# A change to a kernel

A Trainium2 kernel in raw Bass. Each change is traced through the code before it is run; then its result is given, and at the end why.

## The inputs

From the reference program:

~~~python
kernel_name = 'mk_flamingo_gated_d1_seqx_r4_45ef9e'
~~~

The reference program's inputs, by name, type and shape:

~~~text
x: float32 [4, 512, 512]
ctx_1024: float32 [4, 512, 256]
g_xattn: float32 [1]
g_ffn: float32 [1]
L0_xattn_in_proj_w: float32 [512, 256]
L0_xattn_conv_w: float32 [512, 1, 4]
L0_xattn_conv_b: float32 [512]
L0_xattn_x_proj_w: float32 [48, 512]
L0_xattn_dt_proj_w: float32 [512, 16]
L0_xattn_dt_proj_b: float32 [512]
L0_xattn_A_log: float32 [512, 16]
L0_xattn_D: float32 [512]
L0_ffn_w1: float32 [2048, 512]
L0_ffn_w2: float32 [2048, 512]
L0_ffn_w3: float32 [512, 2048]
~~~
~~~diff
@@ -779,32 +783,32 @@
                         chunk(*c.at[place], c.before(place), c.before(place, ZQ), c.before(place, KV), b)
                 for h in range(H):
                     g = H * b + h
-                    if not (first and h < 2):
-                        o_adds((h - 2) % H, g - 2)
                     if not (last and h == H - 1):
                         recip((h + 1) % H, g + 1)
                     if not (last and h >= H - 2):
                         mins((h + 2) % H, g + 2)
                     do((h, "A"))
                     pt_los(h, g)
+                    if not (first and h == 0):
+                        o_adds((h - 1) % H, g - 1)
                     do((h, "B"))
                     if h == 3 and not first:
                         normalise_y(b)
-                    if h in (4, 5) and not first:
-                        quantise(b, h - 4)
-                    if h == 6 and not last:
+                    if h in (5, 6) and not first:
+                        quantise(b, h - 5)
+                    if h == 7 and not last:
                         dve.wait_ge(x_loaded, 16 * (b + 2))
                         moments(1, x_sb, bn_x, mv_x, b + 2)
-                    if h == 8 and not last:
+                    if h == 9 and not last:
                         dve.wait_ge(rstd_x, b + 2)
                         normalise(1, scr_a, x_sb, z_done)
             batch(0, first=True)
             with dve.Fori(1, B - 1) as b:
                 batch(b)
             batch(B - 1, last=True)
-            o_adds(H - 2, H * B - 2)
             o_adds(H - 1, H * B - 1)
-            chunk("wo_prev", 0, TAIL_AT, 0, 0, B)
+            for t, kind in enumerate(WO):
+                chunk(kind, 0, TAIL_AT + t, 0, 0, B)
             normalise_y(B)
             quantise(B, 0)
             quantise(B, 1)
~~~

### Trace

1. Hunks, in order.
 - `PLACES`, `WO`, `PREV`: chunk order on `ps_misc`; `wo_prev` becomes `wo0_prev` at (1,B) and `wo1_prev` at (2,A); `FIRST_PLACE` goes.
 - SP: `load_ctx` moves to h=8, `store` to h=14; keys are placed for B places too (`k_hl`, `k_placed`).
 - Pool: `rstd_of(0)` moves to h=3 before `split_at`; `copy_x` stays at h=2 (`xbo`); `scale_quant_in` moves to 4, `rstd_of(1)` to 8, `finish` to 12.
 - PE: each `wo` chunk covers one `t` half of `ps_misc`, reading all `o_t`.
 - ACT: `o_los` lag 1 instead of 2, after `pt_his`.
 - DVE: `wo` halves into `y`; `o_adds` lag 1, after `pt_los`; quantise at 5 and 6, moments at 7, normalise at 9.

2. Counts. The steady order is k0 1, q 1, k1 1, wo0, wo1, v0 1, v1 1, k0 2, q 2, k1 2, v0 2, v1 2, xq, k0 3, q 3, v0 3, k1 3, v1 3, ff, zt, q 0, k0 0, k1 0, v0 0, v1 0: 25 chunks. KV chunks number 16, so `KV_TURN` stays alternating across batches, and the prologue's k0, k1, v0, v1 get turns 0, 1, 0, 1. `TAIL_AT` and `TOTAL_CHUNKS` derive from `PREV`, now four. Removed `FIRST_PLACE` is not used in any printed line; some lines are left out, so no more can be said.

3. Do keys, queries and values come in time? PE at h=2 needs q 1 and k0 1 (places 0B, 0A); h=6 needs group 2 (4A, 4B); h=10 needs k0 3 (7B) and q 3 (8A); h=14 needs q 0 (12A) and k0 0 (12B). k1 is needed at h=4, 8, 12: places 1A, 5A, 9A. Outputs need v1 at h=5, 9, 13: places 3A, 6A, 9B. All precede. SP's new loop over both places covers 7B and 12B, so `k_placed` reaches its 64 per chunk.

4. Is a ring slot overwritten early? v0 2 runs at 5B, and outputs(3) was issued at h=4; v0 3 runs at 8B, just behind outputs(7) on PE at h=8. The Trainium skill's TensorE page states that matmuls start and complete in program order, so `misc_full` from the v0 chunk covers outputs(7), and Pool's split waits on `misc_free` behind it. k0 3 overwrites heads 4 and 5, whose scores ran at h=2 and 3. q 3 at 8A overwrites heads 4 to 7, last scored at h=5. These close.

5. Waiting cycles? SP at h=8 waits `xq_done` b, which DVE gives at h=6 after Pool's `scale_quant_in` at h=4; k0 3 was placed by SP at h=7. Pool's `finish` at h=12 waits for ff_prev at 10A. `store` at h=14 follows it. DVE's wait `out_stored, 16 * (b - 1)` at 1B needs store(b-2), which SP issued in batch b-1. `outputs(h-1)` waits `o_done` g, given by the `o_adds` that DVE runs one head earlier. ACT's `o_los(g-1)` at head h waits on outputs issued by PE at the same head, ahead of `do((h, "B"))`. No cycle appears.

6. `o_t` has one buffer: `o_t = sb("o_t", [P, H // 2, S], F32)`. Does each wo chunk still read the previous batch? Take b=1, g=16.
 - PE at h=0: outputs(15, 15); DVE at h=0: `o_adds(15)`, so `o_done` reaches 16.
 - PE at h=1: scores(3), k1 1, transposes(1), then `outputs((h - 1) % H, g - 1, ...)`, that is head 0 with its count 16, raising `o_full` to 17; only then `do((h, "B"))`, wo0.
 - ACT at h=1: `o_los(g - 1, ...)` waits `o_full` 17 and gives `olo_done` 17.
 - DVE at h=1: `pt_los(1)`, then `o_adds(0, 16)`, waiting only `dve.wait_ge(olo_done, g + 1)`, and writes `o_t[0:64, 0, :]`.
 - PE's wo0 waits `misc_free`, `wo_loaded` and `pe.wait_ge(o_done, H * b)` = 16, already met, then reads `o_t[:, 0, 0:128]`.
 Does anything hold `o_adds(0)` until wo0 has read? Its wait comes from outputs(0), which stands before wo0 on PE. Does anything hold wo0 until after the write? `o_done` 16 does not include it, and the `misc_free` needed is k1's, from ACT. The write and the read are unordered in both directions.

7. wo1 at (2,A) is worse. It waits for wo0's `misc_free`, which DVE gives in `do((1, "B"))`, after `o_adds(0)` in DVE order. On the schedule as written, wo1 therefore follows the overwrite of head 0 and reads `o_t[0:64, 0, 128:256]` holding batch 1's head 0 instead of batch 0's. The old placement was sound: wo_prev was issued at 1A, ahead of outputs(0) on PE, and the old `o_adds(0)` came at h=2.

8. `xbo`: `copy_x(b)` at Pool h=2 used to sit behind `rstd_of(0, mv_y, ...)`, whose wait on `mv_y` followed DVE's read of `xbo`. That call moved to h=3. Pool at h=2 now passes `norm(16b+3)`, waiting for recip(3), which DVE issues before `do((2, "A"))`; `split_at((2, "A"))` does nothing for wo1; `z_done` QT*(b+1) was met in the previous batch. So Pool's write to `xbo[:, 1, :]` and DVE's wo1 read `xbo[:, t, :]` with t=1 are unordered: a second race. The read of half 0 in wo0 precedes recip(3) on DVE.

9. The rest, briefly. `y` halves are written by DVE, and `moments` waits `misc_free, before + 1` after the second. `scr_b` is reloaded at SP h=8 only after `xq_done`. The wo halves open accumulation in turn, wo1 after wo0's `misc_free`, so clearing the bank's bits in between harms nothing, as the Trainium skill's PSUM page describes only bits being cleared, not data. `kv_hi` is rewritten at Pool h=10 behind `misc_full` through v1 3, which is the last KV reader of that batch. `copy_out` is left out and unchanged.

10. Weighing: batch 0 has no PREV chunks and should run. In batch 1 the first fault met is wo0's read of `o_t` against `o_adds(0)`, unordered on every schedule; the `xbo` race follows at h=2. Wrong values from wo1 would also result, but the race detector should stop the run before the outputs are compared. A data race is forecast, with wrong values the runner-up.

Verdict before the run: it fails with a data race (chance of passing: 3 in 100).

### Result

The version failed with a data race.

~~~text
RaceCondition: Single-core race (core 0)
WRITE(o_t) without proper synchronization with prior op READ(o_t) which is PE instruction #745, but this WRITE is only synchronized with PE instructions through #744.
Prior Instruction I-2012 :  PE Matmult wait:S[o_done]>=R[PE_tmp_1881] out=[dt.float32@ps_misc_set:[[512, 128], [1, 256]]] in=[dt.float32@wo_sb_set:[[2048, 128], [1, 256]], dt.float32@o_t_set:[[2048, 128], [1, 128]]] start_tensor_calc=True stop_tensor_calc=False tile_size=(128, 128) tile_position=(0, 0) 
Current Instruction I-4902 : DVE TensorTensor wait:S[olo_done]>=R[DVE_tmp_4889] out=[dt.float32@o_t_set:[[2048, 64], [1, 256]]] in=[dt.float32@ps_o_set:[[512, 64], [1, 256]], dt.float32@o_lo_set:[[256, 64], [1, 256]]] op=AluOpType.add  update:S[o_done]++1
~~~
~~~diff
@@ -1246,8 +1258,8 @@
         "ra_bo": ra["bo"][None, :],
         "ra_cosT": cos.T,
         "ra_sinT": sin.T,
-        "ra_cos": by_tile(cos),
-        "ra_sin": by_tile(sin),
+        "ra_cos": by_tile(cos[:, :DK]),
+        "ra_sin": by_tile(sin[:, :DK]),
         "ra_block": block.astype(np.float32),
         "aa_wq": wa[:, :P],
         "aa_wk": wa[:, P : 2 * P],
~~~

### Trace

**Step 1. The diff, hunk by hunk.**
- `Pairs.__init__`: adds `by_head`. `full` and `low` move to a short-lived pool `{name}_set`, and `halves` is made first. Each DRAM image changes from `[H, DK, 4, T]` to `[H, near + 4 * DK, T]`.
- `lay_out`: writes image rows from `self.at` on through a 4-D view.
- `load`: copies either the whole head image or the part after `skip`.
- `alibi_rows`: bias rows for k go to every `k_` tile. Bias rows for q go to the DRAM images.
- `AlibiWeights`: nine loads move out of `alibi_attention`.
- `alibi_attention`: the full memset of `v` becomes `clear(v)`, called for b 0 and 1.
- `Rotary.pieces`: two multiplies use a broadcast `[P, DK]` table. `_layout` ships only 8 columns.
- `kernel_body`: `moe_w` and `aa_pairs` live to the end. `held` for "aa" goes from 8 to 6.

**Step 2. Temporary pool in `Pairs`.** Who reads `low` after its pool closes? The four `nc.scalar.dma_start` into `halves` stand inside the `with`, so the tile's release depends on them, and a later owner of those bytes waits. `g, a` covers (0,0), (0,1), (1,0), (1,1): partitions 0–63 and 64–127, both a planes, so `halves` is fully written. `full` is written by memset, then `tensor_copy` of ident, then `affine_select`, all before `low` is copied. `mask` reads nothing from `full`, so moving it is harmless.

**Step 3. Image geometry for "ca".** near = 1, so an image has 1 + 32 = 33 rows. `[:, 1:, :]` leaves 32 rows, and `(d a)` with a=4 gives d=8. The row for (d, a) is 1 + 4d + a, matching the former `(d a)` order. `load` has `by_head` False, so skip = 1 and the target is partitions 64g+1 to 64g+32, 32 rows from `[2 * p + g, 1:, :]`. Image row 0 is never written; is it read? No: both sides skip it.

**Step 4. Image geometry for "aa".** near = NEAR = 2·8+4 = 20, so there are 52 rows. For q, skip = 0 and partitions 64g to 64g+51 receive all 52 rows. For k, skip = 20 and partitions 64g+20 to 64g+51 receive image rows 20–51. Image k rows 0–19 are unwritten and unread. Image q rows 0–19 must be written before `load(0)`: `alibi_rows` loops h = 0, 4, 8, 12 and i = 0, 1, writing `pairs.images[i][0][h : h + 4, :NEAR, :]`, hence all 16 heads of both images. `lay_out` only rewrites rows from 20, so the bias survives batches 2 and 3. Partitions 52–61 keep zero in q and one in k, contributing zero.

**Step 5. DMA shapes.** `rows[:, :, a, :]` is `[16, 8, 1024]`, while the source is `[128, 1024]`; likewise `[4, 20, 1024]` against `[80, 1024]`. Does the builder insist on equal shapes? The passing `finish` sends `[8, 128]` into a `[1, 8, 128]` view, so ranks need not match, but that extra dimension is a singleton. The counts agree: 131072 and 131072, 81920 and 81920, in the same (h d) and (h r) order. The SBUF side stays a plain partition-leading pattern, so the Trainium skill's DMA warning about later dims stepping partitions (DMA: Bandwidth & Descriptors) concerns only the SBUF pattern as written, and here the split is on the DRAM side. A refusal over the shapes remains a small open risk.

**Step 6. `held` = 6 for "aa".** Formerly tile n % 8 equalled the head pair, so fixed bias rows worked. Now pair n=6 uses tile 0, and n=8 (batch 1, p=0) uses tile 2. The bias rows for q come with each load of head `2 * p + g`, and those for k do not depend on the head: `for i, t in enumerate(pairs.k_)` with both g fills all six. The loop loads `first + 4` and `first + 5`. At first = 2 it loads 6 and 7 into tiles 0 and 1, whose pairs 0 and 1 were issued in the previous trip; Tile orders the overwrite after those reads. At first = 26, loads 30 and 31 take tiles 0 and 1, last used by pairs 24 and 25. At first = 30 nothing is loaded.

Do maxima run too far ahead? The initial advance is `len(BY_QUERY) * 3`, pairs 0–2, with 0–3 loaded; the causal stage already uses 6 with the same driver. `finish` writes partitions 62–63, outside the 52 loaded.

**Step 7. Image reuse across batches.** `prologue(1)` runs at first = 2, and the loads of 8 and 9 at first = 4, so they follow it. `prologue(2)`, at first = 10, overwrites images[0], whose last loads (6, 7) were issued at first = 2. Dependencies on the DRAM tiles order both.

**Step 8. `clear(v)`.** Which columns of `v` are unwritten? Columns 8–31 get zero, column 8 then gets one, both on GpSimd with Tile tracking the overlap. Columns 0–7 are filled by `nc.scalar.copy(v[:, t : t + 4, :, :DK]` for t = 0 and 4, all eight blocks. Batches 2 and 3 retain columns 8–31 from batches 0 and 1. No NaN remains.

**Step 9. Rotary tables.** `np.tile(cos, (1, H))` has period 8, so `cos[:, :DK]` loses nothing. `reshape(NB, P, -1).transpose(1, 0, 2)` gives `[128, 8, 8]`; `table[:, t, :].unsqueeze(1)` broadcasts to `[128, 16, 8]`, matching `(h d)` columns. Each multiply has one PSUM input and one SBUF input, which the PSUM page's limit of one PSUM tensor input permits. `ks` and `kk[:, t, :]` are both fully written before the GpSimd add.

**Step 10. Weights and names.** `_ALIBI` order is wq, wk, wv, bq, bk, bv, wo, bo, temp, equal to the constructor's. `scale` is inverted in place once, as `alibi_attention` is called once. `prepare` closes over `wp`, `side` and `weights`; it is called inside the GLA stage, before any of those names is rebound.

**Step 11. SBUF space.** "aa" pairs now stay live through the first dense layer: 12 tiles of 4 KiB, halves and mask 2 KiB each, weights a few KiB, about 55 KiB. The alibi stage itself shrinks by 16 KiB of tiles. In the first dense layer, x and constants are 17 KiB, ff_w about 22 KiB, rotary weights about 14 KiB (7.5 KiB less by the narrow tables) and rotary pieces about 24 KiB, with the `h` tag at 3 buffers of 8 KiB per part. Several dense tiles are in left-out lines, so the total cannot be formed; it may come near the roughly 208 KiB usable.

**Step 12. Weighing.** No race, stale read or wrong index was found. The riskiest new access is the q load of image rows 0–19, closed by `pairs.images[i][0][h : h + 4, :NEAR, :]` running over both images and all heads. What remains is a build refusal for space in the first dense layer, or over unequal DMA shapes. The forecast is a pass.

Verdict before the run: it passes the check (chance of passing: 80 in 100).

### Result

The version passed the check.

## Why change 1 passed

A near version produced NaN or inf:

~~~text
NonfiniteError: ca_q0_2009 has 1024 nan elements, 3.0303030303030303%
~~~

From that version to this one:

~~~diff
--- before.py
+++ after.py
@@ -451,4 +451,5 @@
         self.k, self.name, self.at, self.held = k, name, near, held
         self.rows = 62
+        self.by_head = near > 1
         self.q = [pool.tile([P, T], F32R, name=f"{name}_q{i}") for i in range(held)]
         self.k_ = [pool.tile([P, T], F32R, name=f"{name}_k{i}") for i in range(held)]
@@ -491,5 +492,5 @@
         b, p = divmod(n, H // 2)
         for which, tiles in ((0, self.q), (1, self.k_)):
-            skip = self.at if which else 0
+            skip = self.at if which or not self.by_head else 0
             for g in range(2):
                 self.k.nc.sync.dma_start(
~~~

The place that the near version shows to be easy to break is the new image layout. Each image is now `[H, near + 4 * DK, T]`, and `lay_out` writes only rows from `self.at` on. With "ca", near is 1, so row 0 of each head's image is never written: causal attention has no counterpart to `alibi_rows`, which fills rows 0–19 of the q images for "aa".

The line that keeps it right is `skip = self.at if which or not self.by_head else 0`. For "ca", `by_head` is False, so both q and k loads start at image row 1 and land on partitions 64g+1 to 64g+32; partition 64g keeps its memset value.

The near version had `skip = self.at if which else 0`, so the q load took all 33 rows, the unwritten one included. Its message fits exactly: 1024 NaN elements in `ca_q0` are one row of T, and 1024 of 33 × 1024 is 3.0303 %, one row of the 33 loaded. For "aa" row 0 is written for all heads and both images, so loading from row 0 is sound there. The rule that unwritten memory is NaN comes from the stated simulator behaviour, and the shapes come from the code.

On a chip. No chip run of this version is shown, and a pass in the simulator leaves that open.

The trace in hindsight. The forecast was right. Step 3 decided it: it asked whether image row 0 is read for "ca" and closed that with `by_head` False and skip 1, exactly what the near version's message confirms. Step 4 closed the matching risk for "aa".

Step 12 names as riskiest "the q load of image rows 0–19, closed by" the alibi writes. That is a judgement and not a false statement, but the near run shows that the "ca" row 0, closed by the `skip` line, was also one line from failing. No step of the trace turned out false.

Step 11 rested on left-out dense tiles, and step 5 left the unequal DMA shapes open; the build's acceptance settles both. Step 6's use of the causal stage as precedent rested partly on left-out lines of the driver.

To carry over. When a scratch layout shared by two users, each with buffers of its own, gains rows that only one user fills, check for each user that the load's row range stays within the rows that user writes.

> _PROBLEM TO SOLVE_
In the data above, find the line with "4. Is a ring" and the line with "- PE at h=0: outputs(15, 15);". Retype both, plus every line between them, exactly.

> _RESULT OF THE EXERCISE_
4. Is a ring slot overwritten early? v0 2 runs at 5B, and outputs(3) was issued at h=4; v0 3 runs at 8B, just behind outputs(7) on PE at h=8. The Trainium skill's TensorE page states that matmuls start and complete in program order, so `misc_full` from the v0 chunk covers outputs(7), and Pool's split waits on `misc_free` behind it. k0 3 overwrites heads 4 and 5, whose scores ran at h=2 and 3. q 3 at 8A overwrites heads 4 to 7, last scored at h=5. These close.

5. Waiting cycles? SP at h=8 waits `xq_done` b, which DVE gives at h=6 after Pool's `scale_quant_in` at h=4; k0 3 was placed by SP at h=7. Pool's `finish` at h=12 waits for ff_prev at 10A. `store` at h=14 follows it. DVE's wait `out_stored, 16 * (b - 1)` at 1B needs store(b-2), which SP issued in batch b-1. `outputs(h-1)` waits `o_done` g, given by the `o_adds` that DVE runs one head earlier. ACT's `o_los(g-1)` at head h waits on outputs issued by PE at the same head, ahead of `do((h, "B"))`. No cycle appears.

6. `o_t` has one buffer: `o_t = sb("o_t", [P, H // 2, S], F32)`. Does each wo chunk still read the previous batch? Take b=1, g=16.
 - PE at h=0: outputs(15, 15); DVE at h=0: `o_adds(15)`, so `o_done` reaches 16.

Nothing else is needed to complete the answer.